Feasibility of Using In-Situ Lunar Soil as a Latent Thermal Energy Storage Media 941328
An experiment was designed, fabricated and tested at the NASA Lewis Research Center to investigate the concept of using the surface layer of the moon to store thermal energy. The concept includes using the energy stored within the surface as a thermal input to drive a solar dynamic power system. The solar dynamic power system would operate using the suns thermal input during the lunar day and would continue to operate during the lunar night using the thermal energy stored within the cavity.
The experiment modeled in a lunar thermal energy storage concept by applying a heat flux to the surface of simulated lunar soil equivalent to what a primary and secondary solar concentrator could produce with a concentration ratio of 2000:1.

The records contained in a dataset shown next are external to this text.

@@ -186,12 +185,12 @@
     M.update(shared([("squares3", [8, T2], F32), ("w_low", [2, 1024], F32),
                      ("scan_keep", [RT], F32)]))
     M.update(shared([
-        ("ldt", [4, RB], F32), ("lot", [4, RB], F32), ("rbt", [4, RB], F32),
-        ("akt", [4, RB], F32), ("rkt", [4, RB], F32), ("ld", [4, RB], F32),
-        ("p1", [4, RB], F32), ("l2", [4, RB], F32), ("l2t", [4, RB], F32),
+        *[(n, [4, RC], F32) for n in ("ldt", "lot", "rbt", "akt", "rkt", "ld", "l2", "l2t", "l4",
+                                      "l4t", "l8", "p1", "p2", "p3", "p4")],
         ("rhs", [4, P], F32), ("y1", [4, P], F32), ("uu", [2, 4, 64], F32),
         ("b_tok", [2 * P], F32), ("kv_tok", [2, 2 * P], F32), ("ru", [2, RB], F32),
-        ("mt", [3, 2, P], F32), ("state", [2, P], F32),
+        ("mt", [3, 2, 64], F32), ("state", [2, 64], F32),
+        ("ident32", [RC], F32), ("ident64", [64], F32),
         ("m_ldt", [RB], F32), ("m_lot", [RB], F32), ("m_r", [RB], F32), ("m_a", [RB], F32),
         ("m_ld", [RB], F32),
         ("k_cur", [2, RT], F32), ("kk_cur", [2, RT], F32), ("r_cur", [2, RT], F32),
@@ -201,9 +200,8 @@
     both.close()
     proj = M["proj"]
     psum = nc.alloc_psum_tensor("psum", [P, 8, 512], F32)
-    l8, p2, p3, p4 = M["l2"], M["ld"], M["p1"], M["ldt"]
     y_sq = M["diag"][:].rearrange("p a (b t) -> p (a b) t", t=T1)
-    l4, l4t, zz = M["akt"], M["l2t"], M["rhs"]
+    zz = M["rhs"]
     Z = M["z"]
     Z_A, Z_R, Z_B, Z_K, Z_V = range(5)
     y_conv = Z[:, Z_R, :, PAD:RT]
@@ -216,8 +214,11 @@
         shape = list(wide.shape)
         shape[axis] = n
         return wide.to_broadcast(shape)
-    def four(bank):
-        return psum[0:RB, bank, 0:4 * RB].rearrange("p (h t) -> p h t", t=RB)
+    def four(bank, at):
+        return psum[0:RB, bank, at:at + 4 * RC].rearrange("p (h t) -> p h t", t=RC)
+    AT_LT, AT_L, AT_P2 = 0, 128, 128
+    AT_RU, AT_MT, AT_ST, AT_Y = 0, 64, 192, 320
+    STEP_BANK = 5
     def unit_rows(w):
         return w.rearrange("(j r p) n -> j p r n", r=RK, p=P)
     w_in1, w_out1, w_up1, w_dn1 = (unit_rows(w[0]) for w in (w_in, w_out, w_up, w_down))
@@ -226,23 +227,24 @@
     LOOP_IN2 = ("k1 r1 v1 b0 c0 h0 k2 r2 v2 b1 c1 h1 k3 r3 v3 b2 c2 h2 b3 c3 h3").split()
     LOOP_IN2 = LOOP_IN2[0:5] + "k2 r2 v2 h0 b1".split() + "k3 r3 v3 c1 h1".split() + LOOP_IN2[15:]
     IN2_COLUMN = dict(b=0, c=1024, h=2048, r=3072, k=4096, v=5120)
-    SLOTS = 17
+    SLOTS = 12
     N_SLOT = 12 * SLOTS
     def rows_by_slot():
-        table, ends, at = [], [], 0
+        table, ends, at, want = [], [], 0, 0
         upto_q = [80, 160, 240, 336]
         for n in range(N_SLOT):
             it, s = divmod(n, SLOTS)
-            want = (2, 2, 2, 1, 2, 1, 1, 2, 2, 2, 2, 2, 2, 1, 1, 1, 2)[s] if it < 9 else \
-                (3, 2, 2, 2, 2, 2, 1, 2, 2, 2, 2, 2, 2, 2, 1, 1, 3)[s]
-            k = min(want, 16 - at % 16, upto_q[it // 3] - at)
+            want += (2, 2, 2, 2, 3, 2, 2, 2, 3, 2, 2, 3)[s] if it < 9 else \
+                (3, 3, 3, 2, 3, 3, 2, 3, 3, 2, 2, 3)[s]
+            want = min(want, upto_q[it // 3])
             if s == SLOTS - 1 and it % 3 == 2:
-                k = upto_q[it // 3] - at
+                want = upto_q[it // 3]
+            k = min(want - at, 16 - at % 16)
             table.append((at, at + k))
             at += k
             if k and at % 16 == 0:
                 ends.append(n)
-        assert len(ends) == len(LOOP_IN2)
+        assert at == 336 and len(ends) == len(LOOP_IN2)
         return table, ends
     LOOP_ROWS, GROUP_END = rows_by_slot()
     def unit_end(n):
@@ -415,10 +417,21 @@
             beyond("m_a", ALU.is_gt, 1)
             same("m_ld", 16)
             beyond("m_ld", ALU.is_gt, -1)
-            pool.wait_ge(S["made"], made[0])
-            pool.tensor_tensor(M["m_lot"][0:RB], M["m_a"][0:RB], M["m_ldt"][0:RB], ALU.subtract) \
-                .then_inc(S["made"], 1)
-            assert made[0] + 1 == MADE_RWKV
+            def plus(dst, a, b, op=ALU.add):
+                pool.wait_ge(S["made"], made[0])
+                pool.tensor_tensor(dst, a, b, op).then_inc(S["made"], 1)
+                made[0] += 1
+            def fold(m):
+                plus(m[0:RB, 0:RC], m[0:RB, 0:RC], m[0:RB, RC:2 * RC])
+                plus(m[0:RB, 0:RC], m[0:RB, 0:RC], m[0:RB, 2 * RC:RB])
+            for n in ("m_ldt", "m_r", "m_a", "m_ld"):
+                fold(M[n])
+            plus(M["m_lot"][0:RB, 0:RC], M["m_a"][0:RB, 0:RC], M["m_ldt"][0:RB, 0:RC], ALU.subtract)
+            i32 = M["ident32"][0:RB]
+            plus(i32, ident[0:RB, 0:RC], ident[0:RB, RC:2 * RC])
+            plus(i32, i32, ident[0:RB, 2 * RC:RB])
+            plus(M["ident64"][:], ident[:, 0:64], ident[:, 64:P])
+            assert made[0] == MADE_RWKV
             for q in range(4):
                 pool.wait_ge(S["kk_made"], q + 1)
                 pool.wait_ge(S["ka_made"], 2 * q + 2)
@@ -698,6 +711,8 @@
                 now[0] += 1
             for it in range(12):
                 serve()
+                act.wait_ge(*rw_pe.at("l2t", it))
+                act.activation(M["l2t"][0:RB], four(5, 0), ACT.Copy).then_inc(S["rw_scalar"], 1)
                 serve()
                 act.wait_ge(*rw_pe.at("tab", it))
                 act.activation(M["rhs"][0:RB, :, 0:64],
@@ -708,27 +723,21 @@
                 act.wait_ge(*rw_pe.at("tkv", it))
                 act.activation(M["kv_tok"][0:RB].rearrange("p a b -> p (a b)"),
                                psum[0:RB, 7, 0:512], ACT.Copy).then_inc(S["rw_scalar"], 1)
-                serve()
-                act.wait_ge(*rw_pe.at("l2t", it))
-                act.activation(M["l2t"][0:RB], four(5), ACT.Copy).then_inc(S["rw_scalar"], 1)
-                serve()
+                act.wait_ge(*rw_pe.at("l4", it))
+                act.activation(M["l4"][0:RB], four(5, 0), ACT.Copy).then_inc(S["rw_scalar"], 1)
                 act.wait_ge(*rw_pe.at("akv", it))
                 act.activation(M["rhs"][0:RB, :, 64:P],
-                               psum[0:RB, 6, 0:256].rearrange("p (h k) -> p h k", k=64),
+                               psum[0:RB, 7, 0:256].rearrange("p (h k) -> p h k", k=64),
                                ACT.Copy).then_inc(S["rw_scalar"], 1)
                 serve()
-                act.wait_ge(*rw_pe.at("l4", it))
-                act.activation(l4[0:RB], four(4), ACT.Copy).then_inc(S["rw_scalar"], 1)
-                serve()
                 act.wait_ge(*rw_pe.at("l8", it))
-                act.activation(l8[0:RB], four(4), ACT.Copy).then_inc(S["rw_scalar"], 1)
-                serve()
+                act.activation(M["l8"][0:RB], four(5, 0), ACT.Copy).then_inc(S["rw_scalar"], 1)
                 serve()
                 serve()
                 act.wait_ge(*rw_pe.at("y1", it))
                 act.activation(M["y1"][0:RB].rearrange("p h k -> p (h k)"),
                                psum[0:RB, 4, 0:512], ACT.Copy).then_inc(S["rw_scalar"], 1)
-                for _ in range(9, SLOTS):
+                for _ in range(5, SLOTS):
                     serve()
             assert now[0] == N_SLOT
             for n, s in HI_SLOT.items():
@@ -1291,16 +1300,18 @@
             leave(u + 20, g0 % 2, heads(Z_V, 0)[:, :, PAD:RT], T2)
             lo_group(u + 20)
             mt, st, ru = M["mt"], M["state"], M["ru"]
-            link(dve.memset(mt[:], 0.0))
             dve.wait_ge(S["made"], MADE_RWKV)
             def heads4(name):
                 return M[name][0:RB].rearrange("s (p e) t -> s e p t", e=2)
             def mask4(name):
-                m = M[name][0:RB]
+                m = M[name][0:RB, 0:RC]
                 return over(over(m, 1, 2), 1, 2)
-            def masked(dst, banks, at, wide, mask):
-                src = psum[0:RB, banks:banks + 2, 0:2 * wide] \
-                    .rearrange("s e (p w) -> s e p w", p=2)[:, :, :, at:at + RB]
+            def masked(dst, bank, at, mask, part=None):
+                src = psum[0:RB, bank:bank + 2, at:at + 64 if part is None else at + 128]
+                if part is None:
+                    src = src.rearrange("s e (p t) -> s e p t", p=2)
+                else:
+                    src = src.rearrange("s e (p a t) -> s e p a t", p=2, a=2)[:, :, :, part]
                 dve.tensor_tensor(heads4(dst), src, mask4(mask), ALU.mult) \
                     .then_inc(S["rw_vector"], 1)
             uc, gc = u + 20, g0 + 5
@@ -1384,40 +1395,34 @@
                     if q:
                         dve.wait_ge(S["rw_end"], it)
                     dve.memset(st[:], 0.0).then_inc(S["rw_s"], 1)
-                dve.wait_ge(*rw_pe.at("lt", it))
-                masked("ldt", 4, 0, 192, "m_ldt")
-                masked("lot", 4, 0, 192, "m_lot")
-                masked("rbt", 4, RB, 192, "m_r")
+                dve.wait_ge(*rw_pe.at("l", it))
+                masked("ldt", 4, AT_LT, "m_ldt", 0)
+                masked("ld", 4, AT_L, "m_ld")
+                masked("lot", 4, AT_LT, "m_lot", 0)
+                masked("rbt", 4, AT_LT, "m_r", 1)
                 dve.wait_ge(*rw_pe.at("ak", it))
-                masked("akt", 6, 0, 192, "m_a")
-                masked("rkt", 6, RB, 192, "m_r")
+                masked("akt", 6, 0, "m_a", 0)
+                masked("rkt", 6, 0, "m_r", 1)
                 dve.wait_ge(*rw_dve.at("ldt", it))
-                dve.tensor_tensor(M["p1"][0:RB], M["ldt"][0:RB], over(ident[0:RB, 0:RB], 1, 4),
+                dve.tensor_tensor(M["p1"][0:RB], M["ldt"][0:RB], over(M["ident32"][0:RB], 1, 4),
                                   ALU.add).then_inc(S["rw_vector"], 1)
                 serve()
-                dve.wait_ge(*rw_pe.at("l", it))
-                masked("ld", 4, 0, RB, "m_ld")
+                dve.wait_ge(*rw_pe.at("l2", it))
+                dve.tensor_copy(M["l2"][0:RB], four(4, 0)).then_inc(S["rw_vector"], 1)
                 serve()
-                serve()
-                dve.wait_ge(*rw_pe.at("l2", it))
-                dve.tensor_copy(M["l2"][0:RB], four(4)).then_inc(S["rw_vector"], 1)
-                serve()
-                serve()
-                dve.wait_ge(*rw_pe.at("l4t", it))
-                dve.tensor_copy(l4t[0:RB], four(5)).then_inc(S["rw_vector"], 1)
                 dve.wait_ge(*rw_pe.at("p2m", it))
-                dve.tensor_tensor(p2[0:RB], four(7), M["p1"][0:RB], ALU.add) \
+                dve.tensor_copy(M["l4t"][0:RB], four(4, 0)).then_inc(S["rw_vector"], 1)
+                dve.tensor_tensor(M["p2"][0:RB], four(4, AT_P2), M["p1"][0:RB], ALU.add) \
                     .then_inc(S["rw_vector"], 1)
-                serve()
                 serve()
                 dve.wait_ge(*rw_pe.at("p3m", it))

The experiment was designed to determine if the surface layer of the lunar soil could be melted using the equivalent heat flux from a radiative heating element mounted above the simulated lunar soil. If a melt occurred, the melt characteristic including the formation shape and amount of the soil melted was to be evaluated. Other objectives of the experiment included studying the effects of re-melting the soil after the molten cavity solidifies, and generating a temperature profile throughout the soil as the heat cycle was applied.
The experiment successfully generated a cavity within the surface layer of the simulated soil. This report describes the experiment in detail and highlights the results. It demonstrates the feasibility of melting the lunar soil with a solar concentrator. These results are the first step towards developing a lunar solar dynamics system which stores thermal energy in the surface layer of the lunar soil.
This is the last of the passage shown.